Living Culturally Responsive Mathematics Education with/in Indigenous Communities explores challenges and possibilities across international contexts, involving Indigenous and non-Indigenous scholars, teachers and Elders responding to calls for improved education for all Indigenous students. Authors from Australia, New Zealand, United States, Micronesia, and Canada explore the nature of culturally responsive mathematics education. Chapters highlight the importance of relationships with communities and the land, each engaging critically with ideas of culturally responsive education, exploring what this stance might mean and how it is lived in local contexts within global conversations. Education researchers and teacher educators will find a living pathway where scholars, educators, youth and community members critically take-up culturally responsive teachings and the possibilities and challenges that arise along the journey.
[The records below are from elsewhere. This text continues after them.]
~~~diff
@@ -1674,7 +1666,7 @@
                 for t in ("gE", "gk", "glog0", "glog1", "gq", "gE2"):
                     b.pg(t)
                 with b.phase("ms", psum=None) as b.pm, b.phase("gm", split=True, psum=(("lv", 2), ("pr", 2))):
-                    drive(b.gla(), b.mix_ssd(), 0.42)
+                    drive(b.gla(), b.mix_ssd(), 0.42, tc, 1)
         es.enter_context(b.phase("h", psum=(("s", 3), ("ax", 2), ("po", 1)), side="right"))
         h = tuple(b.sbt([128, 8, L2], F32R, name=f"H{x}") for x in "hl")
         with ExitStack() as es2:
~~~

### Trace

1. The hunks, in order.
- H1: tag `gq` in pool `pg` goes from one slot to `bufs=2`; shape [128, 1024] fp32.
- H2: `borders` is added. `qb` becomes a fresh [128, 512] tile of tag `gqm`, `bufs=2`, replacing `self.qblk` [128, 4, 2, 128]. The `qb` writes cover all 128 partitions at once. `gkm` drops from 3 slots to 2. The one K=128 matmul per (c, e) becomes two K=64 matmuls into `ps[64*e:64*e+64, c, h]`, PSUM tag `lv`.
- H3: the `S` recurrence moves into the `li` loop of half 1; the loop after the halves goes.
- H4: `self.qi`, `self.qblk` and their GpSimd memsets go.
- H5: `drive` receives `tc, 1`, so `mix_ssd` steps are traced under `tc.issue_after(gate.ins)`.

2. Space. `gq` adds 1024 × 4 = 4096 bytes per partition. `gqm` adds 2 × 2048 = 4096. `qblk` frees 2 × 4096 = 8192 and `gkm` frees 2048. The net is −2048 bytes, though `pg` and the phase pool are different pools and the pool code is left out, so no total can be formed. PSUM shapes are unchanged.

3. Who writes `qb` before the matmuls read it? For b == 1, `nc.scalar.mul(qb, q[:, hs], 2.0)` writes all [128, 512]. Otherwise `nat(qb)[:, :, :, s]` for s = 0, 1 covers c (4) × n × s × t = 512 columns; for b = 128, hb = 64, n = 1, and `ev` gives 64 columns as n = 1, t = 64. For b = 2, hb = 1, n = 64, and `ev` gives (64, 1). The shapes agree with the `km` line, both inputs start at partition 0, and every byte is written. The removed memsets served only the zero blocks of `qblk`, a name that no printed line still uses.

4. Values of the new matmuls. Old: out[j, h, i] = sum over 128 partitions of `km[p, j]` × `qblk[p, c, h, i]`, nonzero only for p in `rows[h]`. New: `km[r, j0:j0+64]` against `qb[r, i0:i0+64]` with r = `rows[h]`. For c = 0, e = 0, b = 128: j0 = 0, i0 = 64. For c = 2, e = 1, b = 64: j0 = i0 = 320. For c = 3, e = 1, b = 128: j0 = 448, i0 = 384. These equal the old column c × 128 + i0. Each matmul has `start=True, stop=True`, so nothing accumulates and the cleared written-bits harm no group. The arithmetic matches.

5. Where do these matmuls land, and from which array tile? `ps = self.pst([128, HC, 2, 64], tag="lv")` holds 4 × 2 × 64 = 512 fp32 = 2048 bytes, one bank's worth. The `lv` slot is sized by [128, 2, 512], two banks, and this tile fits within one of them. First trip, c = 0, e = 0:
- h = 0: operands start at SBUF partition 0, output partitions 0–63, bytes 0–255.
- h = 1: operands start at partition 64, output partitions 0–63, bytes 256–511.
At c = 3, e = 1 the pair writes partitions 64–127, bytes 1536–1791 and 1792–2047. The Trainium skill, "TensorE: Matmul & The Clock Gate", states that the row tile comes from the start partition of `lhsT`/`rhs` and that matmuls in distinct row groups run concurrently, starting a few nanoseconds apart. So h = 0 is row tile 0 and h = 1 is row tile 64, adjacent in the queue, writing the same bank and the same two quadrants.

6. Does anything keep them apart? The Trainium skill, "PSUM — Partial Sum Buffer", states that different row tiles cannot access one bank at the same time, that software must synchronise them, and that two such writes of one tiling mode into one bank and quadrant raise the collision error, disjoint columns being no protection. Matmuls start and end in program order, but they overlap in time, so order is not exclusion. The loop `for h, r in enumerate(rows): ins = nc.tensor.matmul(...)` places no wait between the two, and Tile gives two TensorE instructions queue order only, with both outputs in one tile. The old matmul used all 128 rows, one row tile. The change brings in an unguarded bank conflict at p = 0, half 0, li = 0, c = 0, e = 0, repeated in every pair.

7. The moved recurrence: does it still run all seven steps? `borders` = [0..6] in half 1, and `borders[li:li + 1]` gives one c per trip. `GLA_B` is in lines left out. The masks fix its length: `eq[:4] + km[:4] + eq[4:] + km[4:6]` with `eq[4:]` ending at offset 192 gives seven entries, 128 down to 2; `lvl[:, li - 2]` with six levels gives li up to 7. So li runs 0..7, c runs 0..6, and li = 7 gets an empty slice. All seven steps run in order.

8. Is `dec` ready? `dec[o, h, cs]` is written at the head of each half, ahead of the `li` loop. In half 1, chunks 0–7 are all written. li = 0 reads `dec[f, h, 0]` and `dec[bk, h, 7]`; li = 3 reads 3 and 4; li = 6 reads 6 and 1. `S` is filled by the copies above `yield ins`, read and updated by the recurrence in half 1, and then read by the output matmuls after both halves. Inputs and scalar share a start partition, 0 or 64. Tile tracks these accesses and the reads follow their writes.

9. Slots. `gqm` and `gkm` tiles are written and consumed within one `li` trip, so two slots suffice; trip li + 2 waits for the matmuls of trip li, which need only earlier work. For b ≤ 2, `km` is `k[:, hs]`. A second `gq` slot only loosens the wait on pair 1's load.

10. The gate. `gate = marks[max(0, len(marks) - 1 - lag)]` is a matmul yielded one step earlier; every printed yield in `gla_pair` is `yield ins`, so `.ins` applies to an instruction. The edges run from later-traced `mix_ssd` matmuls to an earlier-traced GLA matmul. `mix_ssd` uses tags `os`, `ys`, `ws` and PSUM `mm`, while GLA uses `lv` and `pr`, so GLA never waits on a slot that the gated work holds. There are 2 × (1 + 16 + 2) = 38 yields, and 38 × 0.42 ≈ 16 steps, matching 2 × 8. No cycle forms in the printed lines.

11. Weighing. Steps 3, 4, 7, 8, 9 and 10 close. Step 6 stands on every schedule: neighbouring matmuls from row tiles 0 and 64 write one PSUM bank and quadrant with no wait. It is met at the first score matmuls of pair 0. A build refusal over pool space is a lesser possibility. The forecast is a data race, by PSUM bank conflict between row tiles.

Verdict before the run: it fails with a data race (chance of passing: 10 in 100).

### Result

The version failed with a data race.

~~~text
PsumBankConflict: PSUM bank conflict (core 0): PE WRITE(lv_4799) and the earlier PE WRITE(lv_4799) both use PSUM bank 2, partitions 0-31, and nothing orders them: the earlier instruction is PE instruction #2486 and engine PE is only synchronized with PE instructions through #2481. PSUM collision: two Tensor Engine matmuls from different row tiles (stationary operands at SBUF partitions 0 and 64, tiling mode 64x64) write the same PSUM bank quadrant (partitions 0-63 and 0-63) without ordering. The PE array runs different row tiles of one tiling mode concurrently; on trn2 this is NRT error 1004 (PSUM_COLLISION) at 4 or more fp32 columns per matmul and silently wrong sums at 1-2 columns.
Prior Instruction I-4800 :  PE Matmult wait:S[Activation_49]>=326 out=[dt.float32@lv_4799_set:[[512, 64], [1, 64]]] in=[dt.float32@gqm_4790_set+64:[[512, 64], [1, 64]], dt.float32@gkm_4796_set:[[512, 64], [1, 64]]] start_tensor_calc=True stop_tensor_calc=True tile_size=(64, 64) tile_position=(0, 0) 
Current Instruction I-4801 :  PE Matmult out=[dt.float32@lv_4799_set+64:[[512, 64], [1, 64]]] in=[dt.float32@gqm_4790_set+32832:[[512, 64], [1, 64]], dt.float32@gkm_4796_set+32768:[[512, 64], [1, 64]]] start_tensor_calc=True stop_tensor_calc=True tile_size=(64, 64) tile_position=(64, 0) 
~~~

Contributors are: Dayle Anderson, Dora Andre-Ihrke, Jo-ann Archibald Q'um Q'um Xiiem, Maria Jose Athie-Martinez, Robin Averill, Trevor Bills, Beatriz A. Camacho, A. J. (Sandy) Dawson, Dwayne Donald, Herewini Easton, Tauvela Fale, Amanda Fritzlan, Florence Glanfield, Jodie Hunter, Roberta Hunter, Newell Margaret Johnson, Julie Kaomea, Robyn Jorgensen, Jerry Lipka, Lisa Lunney Borden, Dora Miura, Sharon Nelson-Barber, Cynthia Nicol, Gladys Sterenberg, Marama Taiwhati, Pania Te Maro, Jennifer S. Thom, David Wagner, Evelyn Yanez, and Joanne Yovanovich.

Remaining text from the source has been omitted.